Manu Sporny: Do you understand what the term refers to? Consumers of credentials, walmart, target, whatever.
Christopher Allen: Absolutely.
Manu Sporny: Let's go through the ecosystem and hear your thoughts on it. Issuers issue credentials, holders receive them put them in a digital wallet on their phone in the cloud, wherever, they pick where they want to store it.
Christopher Allen: Issuers is great, definition is solid. The only thing obviously missing is that if we talk about human trust, when it manifests itself in an enterprise there is a lot of p2p trust ... I have a relationship with Joe at the powerbar company because we've been doing business for a long time together and he's his org have impressed me.
Christopher Allen: There's a little "only these big issuers" whereas I'm interested in the former CTO of PGP being able to issue a statement about working with me in the standards industry vs. verisign ... google almost banned them in Chrome because they were miss handled ... which is a better credential?
Manu Sporny: Right.
Manu Sporny: We want to enable individuals to self-assert and for orgs as well, it's not any harder. Want to cover all of it.
Christopher Allen: What we've heard from Brad Hill is that he doesn't see how that ecosystem could scale with that sort of trust where trust is at the peer-level and it would fall under its own weight.
Christopher Allen: It does have to be constrained by recipes more than it is by the size. If you look at PGP, trusting is often over-interpreted, but fundamentally, do I believe that the party at the other end has properly generated a public+private keypair. That's all it really means. The problem is ... that's not what it really says and it's not precise enough. If the recipe could be what it really is instead of a broader interpretation of what it actually means that would be much better. All of these things that got interpreted into what a PGP credential meant ... that's when it breaks. Having some good recipes that are very precise as to their nomenclature and the rules for that ... that can be done and can scale. Allowing anyone to make a weird, reputation claim in a not-well reputation claim in a weird area that's madness and there's no way to scale that.
Manu Sporny: One person said that one person said that what we're looking at are islands of interoperability here (David Chadwick).
Manu Sporny: Orgs like in the education industry could have their own vocab, etc.
Christopher Allen: There's a fifth category, that's all over the place in the real world. The accreditation ... I don't get diploma from that body but it affects my degree. And having a recipe for multiple bodies is better... that's a "recipe" that you have these types of things. Having a fifth pipe where people are creating these types of recipes are important, a good thing. A recipe for US healthcare and things because of HIPAA and those are different from EU things.
Manu Sporny: With these four players in the ecosystem -- and those other mechanisms that you just described, does the ecosystem make sense to you?
Manu Sporny: Where there can be many of each of these actors in the ecosystem?
Christopher Allen: Yes. With the thing ... the old word was Relying Party for consumers, I agree "consumers" is better than "relying party" but I'm uncomfortable with it. When you're trying to communicate ... it crosses into the people side of the equation.
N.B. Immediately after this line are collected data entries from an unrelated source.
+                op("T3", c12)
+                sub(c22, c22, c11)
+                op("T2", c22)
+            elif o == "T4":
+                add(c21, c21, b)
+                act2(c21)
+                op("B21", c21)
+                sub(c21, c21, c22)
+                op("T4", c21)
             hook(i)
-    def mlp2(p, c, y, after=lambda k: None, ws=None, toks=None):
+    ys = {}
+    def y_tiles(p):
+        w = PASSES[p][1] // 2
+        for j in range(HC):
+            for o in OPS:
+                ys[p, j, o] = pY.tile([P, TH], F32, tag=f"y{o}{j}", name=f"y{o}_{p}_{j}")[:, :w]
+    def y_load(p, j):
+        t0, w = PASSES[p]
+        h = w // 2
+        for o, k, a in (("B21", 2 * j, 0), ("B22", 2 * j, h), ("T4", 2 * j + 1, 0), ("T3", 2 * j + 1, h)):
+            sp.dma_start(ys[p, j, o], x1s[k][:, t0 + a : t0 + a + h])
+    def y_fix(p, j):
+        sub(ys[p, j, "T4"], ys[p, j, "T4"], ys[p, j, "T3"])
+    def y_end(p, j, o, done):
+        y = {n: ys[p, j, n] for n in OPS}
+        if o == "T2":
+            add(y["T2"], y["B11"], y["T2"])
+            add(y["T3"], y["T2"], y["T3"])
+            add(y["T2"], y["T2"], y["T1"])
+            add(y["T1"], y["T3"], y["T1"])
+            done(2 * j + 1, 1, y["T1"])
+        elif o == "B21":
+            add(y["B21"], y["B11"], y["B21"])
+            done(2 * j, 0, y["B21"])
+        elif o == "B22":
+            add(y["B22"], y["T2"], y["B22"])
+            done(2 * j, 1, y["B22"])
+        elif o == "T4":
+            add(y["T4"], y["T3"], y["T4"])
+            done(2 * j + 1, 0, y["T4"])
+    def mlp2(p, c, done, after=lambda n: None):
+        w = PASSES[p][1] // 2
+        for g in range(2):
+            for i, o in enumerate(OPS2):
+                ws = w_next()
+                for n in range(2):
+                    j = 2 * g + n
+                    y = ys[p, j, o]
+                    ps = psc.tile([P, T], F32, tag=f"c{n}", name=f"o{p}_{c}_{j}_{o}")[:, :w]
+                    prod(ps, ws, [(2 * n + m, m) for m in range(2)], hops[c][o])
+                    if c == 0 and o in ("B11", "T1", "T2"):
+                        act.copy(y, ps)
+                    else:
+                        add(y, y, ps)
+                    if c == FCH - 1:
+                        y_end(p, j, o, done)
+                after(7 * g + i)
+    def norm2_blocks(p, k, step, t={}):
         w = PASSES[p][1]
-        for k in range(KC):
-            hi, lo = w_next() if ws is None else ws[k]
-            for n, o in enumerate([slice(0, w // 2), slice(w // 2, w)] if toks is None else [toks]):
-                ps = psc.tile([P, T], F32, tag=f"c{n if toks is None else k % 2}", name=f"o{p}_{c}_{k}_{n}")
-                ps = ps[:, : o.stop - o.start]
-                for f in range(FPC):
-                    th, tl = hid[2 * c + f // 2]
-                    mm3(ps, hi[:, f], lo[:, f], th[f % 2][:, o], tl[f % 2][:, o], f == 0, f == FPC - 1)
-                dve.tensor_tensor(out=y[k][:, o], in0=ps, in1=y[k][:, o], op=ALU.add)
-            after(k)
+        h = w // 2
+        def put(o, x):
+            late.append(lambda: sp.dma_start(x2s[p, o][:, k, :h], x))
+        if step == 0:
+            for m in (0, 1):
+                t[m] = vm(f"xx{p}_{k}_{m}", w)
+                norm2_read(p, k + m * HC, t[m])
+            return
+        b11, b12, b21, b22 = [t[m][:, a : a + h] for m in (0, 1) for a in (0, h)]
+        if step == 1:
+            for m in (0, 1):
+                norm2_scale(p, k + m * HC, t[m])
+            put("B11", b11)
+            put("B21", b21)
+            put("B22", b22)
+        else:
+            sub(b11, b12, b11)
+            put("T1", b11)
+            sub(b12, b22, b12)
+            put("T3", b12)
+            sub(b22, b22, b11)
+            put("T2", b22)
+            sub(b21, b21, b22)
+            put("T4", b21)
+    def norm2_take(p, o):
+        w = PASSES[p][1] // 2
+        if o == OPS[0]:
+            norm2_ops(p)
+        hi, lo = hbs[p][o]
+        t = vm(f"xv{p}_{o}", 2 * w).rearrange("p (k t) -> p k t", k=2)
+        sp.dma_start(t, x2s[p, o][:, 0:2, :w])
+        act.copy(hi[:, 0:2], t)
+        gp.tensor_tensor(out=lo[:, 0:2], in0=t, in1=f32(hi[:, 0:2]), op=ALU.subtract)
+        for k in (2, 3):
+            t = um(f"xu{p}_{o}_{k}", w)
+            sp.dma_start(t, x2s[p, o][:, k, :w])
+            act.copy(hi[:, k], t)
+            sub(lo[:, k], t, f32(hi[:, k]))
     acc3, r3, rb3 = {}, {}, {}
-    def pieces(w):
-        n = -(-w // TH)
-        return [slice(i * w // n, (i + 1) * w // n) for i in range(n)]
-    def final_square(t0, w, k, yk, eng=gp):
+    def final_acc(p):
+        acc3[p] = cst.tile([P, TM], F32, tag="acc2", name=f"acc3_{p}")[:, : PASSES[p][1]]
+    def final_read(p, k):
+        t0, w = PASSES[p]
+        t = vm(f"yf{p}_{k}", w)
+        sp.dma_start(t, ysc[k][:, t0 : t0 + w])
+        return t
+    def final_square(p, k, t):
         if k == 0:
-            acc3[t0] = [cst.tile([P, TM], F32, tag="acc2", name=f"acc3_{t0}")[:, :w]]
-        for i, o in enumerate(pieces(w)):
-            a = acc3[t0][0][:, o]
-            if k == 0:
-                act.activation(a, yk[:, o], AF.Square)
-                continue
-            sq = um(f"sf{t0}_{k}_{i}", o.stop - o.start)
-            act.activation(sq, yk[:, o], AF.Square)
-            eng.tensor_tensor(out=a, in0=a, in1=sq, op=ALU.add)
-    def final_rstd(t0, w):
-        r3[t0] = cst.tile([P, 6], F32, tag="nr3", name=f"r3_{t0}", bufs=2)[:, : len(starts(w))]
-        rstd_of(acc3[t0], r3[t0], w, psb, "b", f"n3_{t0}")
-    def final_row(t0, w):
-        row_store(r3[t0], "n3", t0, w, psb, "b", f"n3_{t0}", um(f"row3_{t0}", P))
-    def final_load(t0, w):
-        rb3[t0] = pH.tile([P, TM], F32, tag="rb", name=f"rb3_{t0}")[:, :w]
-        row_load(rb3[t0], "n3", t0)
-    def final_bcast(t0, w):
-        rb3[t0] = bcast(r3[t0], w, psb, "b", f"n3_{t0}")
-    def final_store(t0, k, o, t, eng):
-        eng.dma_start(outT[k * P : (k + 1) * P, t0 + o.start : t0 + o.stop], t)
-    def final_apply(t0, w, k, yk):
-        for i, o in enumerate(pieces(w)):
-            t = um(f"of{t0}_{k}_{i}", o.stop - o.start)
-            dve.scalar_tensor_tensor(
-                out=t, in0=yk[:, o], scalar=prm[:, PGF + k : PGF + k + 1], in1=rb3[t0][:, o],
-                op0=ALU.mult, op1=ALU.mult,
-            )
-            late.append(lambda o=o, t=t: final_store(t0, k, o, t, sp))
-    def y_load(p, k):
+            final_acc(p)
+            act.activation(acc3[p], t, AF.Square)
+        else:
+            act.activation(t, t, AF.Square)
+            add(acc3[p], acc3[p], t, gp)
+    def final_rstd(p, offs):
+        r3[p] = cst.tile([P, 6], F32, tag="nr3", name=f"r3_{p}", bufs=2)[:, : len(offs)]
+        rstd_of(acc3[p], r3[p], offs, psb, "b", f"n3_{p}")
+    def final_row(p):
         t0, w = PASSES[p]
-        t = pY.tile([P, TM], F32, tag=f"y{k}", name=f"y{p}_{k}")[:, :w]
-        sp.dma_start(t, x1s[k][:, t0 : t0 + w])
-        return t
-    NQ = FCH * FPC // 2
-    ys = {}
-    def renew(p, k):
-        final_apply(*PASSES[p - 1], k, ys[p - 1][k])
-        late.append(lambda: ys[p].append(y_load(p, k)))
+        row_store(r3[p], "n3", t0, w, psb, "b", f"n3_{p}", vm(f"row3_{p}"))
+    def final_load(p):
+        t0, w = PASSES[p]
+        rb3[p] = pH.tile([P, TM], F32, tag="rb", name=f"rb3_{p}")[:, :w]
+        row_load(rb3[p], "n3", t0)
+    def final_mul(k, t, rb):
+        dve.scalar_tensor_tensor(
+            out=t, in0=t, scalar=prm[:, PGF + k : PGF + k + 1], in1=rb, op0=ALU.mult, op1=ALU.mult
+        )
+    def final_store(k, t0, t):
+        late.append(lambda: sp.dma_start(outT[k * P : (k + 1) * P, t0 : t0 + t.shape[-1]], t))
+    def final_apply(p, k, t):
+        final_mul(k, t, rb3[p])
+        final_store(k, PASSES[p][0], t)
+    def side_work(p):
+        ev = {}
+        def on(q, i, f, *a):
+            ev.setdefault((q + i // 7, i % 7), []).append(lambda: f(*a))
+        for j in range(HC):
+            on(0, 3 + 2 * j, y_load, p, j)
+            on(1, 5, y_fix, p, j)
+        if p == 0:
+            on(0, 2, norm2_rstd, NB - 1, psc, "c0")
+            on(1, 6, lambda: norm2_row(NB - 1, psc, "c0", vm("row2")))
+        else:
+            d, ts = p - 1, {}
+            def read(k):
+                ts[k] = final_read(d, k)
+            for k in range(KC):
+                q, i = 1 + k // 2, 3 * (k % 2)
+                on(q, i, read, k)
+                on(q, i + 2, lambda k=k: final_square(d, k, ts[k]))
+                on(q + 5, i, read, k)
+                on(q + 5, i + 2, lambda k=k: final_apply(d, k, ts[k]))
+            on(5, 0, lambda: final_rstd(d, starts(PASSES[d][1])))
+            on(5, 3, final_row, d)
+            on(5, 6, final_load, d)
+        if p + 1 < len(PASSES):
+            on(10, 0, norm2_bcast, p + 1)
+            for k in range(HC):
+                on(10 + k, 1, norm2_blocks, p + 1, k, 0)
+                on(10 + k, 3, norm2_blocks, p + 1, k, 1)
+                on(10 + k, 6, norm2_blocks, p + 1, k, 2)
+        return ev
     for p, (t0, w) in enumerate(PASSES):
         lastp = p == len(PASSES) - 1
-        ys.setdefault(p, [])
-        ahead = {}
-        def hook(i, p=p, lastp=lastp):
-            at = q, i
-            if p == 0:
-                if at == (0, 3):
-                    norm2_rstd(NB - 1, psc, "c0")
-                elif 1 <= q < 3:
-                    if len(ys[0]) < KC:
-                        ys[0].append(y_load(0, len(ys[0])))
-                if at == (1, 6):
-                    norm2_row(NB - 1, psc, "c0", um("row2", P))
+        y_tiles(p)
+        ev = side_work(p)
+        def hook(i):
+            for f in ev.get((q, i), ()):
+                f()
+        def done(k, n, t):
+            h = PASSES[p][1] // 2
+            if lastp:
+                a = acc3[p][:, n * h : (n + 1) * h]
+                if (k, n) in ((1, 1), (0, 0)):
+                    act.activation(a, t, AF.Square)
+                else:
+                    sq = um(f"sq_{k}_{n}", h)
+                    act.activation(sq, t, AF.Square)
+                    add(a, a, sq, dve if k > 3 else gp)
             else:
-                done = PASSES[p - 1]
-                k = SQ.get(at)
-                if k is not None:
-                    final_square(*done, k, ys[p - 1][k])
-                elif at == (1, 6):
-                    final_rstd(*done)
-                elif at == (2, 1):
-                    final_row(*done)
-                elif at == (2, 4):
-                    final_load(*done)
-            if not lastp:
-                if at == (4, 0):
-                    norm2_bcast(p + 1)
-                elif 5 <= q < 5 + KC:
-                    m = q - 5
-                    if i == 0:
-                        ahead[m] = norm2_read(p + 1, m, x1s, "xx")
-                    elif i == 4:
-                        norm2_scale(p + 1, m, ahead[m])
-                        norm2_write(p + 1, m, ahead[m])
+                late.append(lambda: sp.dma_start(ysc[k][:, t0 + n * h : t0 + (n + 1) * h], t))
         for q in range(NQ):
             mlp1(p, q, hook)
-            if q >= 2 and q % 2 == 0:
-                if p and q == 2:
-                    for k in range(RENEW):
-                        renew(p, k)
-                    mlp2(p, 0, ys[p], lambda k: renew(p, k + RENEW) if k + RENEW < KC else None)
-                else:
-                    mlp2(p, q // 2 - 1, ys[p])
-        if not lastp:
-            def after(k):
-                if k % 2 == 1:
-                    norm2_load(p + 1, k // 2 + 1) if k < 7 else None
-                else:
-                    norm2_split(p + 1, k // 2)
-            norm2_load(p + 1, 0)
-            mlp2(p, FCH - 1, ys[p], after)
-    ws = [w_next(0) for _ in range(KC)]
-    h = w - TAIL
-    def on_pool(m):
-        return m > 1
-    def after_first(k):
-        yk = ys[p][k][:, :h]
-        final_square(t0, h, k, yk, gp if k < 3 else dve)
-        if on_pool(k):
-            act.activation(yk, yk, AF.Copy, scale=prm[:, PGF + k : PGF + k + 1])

Are they followers, clientèle, or what.
Manu Sporny: We'll mark that and take it back to the group to look at a better name.
Christopher Allen: I also appreciate the difference between an issuer and a curator. I wrote a lot about ratings systems in my blog and on collective choice... including in one of our own ratings systems we got demonstrably better ratings [missed]. If you look at that tech there's a big difference between a rating and a ranking. Issuers are in the same space as rating and ranking requires a lot more and that's where your curators are. They have a very different role in saying "someone's credit rating is greater than that of someone else's" as opposed to "this person has great credit with VISA, their card has already been paid on top." That's a different thing from a curation of a lot of different ratings together. I think that's important and curators may ... because of their power and because in order to do some of their stuff they have to correlate things they may have to have stricter requirements in many ways than issuers.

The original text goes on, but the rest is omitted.